A PAF provoca perda de sensibilidade e dos movimentos; conheça tratamento e sua história

As caravelas portuguesas que saiam de Portugal há pouco mais de 500 anos rumo ao Brasil não traziam apenas uma nova cultura a bordo para influenciar a terra tupiniquim. Embarcaram também com uma doença rara, progressiva, incurável, que pode levar à morte dez anos após os primeiros sintomas, se não tiver tratamento adequado. A PAF (polineuropatia amiloidótica familiar) ou paramiloidose chegou aqui com os imigrantes e, hoje, há 5.000 brasileiros com a doença, porém 200 diagnosticados, ou seja, a doença ainda é desconhecida.

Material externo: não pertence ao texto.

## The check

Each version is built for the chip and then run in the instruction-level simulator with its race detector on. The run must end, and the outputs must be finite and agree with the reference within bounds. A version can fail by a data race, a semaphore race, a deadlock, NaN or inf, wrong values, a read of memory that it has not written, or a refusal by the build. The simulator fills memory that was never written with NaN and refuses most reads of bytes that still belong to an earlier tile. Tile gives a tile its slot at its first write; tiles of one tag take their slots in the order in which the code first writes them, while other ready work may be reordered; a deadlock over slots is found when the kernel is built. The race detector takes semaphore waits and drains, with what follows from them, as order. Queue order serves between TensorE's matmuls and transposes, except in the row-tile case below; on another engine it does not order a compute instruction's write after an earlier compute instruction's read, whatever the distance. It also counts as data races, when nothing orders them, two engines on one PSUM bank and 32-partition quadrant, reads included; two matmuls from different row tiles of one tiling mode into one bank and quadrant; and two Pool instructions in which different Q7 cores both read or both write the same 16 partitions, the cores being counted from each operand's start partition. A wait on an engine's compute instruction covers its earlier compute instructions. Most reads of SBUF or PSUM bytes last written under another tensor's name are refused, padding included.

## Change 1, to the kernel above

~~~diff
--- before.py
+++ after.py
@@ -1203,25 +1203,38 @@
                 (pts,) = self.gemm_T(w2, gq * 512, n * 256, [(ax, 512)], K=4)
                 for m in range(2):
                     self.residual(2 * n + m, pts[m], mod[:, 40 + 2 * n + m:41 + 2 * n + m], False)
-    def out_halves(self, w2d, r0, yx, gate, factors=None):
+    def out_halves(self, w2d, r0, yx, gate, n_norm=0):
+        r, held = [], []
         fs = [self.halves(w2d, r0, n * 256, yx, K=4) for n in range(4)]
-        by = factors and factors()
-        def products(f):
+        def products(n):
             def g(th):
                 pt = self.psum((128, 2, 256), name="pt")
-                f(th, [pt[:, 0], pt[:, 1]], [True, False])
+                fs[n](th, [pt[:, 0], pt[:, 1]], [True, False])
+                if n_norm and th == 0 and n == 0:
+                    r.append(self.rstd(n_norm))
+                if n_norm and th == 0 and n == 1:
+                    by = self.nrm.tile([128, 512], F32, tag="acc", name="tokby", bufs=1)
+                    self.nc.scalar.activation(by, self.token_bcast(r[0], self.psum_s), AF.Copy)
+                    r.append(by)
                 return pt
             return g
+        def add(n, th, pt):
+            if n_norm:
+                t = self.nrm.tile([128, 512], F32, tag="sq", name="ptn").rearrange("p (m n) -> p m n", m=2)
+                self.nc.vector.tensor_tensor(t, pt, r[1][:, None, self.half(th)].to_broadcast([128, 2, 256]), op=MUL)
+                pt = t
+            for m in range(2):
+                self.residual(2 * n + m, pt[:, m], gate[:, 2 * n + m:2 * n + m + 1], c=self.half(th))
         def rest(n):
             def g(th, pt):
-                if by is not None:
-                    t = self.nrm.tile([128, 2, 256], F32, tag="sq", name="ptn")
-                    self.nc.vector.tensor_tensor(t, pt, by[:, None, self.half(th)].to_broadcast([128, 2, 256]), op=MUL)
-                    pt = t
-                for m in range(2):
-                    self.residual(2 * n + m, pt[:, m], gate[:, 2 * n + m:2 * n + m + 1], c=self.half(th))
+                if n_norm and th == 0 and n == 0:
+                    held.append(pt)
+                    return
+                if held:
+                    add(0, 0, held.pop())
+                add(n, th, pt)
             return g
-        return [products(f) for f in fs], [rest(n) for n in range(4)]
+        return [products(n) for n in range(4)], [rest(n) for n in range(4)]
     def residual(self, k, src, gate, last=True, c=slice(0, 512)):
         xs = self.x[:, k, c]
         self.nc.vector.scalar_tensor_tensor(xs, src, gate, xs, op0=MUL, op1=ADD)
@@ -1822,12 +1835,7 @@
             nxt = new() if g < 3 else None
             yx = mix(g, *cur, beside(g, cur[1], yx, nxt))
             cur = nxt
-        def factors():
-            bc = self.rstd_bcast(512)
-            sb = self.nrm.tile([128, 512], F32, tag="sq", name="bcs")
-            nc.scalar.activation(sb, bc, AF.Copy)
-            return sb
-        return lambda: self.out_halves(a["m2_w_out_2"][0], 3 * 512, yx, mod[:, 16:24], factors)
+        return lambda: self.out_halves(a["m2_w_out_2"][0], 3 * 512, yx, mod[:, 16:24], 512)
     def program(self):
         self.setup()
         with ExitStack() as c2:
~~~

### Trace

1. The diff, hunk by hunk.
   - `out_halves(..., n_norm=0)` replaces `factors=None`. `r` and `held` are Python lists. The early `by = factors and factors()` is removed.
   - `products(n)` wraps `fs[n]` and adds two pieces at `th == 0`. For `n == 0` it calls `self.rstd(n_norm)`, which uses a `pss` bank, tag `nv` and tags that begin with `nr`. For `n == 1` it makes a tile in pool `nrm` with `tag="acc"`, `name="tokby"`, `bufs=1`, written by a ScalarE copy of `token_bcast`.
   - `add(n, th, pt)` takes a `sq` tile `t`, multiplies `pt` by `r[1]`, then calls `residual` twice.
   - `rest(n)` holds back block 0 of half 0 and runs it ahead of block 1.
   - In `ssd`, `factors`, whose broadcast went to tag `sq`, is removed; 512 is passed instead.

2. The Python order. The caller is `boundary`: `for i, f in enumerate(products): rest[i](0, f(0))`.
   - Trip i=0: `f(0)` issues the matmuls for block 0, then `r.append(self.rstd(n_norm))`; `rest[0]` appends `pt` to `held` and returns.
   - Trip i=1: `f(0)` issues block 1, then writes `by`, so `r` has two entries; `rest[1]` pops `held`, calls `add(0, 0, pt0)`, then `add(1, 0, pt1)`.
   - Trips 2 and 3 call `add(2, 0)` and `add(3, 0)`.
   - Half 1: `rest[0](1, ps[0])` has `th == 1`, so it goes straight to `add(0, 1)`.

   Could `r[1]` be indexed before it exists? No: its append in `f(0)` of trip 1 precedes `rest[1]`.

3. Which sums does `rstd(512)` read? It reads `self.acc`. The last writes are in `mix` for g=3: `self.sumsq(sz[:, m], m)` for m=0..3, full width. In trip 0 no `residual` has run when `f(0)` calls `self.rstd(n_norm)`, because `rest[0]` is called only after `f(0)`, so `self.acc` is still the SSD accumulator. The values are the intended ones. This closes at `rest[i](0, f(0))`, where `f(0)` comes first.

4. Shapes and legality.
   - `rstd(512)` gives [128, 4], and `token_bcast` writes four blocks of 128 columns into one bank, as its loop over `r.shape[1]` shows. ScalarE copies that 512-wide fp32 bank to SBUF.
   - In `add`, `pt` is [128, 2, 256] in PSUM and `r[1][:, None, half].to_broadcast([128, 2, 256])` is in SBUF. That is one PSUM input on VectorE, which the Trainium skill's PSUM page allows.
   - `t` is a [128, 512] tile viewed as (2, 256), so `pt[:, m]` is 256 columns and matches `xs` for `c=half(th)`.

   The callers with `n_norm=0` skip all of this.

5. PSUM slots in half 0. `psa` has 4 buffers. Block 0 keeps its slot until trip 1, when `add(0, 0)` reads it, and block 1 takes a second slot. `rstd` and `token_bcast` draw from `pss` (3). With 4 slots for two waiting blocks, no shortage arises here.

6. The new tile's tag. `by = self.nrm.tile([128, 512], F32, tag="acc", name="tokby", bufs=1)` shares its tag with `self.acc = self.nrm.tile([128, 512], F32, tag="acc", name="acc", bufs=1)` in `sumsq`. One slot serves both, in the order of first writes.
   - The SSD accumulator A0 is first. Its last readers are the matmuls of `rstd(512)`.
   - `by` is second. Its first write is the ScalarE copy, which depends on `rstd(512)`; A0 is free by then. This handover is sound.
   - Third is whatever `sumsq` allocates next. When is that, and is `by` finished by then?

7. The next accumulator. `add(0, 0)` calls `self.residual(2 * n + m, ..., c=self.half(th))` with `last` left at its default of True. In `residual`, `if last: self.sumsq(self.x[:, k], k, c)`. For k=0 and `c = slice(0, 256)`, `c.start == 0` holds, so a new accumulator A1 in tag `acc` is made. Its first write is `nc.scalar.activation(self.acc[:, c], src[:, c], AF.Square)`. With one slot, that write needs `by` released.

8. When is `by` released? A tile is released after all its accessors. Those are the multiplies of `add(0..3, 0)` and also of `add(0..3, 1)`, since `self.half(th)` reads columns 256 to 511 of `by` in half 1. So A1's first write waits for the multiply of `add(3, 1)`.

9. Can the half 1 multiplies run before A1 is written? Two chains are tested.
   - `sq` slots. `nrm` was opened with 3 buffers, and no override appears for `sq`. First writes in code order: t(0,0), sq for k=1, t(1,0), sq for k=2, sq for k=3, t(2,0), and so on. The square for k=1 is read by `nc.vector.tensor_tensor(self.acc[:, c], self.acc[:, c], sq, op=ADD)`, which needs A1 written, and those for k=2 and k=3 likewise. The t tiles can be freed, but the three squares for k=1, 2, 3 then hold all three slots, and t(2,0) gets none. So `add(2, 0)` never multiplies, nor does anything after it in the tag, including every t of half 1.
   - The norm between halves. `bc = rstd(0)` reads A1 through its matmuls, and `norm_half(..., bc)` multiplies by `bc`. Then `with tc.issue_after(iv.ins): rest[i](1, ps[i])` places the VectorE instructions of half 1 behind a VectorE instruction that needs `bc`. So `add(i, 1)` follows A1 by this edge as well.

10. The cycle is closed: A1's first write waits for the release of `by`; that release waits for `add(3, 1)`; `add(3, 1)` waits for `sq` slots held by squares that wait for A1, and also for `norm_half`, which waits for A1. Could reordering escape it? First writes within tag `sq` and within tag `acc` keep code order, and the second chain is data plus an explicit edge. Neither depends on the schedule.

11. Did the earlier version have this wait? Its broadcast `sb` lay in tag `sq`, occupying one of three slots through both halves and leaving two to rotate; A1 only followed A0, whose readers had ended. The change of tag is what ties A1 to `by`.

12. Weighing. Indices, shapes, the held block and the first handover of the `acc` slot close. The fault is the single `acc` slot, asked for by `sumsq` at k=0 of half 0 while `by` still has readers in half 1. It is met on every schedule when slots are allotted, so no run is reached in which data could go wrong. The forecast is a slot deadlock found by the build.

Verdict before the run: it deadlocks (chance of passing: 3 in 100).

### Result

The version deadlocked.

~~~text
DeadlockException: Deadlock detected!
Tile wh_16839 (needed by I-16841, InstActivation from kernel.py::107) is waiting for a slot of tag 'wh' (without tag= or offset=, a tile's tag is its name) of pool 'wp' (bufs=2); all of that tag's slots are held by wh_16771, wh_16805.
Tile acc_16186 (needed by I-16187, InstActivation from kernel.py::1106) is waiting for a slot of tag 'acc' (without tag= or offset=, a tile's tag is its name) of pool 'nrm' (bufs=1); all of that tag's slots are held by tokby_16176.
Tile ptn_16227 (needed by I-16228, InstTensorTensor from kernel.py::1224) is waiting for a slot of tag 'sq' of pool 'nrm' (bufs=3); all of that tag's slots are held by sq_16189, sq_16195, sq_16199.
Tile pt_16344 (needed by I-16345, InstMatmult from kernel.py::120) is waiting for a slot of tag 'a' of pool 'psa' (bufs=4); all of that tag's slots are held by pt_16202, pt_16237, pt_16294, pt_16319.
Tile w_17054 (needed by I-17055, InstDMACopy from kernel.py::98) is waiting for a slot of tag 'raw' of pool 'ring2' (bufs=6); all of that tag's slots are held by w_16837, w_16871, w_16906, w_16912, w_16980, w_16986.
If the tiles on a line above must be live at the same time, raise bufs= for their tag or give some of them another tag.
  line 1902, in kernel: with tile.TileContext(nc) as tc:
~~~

Formigamentos, perda de sensibilidade à dor e temperatura nos pés e nas mãos, perda de peso são os primeiros sinais da PAF, que começa se manifestar por volta dos 30 anos (37 em mulheres e 32 anos em homens). A polineuropatia evolui e pode levar o paciente à atrofia, perda do equilíbrio e movimentos com o passar do tempo.

Problemas nos rins, gastrointestinal, como diarreias, disfunção sexual no homem também são comuns, destacou a médica Isabel Conceição, do Hospital Santa Maria, de Lisboa, um dos centros de referências de PAF em Portugal.

A doença ocorre por causa de uma mutação genética que faz com que a proteína transtirretina (TTR) seja produzida de forma instável e se deposite em diversos tecidos do corpo, inteferindo em seu funcionamento. A TTR é fabricada no fígado quase em sua totalidade (95%), mas também é sintetizada pelo cérebro e pelo vítreo, região próxima à retina.

Há mais de 130 mutações já identificadas que podem desencadear a condição. Porém, a mais comum em todo mundo é a dos portugueses (V30M) – também a mais prevalente no Brasil.
A geneticista do Hospital Santa Maria Ana Berta Sousa explica que a PAF é uma doença autossômica dominante. Mas o que isso significa? Que ela pode afetar igualmente ambos os sexos e basta ter apenas uma cópia defeituosa do gene com a mutação para desenvolver a doença.

Para descobrir se o paciente tem ou não a mutação é necessário fazer um teste genético. No Brasil, o exame é feito com indicação médica em pessoas acima dos 18 anos com sintomas da doença ou com histórico familiar da doença.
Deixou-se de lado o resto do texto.